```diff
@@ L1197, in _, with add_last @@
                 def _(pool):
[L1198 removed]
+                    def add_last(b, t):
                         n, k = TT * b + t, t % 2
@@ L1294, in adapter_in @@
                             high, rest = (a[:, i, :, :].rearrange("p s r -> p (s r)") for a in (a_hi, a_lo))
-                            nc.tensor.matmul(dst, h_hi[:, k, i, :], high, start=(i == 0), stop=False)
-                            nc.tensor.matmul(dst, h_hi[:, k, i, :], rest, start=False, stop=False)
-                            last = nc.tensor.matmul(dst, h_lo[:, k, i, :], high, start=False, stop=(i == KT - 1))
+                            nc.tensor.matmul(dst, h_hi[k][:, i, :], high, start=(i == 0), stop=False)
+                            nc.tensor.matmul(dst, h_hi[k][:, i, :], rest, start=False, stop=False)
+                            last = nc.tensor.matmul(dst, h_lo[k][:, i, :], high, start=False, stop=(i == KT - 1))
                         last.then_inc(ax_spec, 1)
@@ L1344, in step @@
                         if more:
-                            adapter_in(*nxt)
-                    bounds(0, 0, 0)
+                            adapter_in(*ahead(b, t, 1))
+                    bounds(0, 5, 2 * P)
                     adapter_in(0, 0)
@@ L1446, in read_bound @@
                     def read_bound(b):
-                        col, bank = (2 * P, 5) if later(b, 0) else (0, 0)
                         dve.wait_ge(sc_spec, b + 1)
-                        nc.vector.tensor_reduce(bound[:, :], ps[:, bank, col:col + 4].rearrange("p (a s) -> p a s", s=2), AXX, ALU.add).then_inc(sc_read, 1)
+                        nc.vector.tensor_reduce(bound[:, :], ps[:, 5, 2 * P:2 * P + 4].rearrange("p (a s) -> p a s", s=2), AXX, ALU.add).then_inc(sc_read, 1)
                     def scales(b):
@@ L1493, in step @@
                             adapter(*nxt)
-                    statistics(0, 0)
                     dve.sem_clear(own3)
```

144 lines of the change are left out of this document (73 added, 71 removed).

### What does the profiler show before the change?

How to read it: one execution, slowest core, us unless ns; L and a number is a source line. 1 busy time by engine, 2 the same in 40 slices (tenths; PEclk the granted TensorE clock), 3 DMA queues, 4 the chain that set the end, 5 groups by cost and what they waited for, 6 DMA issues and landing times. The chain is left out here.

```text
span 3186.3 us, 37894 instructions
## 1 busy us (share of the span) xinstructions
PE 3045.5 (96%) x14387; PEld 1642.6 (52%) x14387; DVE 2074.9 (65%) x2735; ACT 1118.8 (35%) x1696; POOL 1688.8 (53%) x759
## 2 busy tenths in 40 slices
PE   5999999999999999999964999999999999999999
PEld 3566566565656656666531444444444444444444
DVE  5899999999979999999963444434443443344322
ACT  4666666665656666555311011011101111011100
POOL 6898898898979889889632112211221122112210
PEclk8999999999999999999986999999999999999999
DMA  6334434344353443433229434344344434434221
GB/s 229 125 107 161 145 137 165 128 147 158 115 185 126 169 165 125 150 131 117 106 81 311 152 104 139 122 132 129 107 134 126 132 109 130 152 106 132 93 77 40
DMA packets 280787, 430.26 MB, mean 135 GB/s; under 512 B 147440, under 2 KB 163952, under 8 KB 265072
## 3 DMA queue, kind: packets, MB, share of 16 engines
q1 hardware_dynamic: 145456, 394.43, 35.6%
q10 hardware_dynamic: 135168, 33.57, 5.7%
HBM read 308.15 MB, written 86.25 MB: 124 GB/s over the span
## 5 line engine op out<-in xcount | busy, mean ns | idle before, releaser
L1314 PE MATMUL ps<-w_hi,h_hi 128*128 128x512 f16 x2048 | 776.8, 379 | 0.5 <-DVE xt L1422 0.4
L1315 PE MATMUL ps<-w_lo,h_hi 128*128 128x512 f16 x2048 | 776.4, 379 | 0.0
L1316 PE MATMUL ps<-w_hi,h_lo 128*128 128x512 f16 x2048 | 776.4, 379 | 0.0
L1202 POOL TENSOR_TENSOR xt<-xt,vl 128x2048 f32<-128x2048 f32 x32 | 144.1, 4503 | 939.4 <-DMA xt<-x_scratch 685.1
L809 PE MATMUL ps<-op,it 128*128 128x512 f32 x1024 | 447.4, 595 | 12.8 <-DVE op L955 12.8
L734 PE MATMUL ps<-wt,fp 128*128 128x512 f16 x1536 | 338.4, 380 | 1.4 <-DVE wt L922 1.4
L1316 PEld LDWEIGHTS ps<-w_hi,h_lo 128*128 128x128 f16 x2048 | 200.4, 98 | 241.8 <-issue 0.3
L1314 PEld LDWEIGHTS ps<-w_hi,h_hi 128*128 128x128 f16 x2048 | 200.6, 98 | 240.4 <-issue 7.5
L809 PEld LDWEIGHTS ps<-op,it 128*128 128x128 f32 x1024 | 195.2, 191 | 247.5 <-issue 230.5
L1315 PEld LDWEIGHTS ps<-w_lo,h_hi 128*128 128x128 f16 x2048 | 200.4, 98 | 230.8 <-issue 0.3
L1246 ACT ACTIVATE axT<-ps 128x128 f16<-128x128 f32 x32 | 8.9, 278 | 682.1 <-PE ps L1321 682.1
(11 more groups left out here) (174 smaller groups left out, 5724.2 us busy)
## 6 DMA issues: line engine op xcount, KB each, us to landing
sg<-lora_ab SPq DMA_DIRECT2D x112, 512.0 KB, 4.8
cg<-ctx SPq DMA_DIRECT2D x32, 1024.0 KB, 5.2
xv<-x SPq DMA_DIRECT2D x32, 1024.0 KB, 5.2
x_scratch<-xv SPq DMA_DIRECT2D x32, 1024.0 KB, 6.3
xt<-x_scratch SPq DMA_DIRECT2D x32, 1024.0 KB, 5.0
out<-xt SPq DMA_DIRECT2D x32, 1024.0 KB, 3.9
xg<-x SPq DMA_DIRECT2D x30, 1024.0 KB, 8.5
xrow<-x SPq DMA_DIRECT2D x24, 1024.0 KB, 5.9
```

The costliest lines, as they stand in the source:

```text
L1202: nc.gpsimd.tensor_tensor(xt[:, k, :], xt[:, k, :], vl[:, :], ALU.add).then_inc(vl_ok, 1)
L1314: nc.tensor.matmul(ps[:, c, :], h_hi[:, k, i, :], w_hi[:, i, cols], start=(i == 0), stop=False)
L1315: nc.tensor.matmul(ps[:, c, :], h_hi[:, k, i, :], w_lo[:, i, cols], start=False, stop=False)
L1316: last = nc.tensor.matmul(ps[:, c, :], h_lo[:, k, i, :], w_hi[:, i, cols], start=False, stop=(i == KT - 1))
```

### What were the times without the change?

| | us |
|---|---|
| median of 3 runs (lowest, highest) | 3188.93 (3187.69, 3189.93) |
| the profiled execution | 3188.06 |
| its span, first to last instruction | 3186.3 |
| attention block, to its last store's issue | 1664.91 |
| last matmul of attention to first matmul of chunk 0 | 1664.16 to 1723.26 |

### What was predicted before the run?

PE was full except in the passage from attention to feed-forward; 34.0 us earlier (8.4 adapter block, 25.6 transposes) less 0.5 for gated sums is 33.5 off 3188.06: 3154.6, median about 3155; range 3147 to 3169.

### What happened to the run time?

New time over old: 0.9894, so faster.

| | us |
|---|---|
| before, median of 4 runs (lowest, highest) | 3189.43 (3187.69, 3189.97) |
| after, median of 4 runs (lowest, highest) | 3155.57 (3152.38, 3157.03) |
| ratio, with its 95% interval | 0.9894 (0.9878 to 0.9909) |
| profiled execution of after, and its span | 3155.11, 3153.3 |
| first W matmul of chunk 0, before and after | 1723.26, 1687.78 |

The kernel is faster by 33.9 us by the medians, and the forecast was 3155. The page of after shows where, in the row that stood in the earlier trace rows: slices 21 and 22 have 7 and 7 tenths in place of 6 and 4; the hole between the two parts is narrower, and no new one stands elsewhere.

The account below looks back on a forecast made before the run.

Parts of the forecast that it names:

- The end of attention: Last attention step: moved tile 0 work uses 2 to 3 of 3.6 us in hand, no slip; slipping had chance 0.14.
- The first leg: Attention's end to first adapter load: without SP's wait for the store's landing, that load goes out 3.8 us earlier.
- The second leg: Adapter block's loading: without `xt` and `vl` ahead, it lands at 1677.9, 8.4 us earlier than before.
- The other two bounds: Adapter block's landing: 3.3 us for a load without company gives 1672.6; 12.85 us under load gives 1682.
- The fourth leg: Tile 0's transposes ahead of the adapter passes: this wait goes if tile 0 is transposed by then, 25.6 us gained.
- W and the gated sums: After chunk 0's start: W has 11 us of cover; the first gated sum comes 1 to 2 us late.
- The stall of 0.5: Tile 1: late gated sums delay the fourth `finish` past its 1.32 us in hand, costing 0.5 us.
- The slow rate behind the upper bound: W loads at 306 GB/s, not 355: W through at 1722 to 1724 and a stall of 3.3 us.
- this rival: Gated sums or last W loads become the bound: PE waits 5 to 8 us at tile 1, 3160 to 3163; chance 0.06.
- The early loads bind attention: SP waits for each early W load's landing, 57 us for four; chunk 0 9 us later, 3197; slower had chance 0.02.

--------------------

> **WORK TO COMPLETE**
Set down, unchanged, only those lines above that fall between the line with "3155.11, 3153.3 |" and the line with "- The stall", the two end lines included.

> **ANSWER TO THE EXERCISE**
| profiled execution of after, and its span | 3155.11, 3153.3 |
| first W matmul of chunk 0, before and after | 1723.26, 1687.78 |

The kernel is faster by 33.9 us by the medians, and the forecast was 3155. The page of after shows where, in the row that stood in the earlier trace rows: slices 21 and 22 have 7 and 7 tenths in place of 6 and 4; the hole between the two parts is narrower, and no new one stands elsewhere.

The account below looks back on a forecast made before the run.

Parts of the forecast that it names:

- The end of attention: Last attention step: moved tile 0 work uses 2 to 3 of 3.6 us in hand, no slip; slipping had chance 0.14.
- The first leg: Attention's end to first adapter load: without SP's wait for the store's landing, that load goes out 3.8 us earlier.
- The second leg: Adapter block's loading: without `xt` and `vl` ahead, it lands at 1677.9, 8.4 us earlier than before.
- The other two bounds: Adapter block's landing: 3.3 us for a load without company gives 1672.6; 12.85 us under load gives 1682.
- The fourth leg: Tile 0's transposes ahead of the adapter passes: this wait goes if tile 0 is transposed by then, 25.6 us gained.
- W and the gated sums: After chunk 0's start: W has 11 us of cover; the first gated sum comes 1 to 2 us late.
- The stall of 0.5: Tile 1: late gated sums delay the fourth `finish` past its 1.32 us in hand, costing 0.5 us.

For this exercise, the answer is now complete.